**What you should do**
Find each line of the material below in which the word "spreads" occurs, and return it.

**Records for this task**

☆ ☆ ☆ ☆ ☆

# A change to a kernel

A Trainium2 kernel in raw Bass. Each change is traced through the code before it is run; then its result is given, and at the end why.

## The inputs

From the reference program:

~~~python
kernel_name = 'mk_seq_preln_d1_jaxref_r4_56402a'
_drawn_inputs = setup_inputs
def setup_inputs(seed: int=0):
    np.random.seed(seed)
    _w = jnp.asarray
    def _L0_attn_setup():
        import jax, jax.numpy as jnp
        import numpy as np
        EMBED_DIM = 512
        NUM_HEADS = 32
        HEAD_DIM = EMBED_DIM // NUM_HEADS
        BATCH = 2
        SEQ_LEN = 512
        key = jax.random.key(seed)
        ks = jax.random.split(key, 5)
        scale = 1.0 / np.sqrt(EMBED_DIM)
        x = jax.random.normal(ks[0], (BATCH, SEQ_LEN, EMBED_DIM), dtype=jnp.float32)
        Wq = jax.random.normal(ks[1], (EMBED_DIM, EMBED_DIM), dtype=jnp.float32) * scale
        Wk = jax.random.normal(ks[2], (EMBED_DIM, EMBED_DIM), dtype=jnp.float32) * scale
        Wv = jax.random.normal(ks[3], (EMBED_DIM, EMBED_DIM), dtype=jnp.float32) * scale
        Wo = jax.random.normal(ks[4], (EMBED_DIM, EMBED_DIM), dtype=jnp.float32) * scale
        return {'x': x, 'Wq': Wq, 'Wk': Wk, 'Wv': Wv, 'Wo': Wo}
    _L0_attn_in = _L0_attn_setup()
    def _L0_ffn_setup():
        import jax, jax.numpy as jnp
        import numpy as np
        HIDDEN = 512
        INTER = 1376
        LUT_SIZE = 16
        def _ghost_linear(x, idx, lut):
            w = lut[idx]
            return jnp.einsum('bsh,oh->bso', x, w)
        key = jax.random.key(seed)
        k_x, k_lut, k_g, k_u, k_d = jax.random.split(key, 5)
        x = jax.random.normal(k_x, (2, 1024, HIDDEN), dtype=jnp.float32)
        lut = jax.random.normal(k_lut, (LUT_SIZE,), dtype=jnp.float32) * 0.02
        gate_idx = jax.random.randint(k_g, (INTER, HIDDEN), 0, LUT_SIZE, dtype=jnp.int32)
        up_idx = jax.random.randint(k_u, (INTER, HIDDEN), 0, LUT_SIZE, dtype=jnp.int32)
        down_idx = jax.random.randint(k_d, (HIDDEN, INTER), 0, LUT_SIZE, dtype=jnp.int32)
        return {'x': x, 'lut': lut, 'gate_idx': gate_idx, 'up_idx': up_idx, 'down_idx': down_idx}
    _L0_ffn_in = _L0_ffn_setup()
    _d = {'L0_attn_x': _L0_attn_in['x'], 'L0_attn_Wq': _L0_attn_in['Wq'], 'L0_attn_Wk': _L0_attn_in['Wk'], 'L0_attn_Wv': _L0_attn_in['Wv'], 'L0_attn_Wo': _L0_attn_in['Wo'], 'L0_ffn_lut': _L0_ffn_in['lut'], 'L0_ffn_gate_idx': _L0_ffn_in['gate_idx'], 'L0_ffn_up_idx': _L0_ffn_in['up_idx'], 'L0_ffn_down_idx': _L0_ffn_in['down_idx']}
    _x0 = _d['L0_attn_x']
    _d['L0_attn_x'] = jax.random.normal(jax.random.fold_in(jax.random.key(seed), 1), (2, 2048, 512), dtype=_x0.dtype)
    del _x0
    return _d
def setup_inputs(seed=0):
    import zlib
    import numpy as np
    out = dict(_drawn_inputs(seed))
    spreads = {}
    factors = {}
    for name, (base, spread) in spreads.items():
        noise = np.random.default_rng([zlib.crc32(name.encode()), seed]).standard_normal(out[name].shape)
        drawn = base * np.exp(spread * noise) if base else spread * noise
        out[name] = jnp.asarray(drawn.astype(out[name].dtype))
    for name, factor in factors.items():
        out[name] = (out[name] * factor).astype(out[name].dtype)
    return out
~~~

☆ ☆ ☆ ☆ ☆

**Answer**
    spreads = {}
    for name, (base, spread) in spreads.items():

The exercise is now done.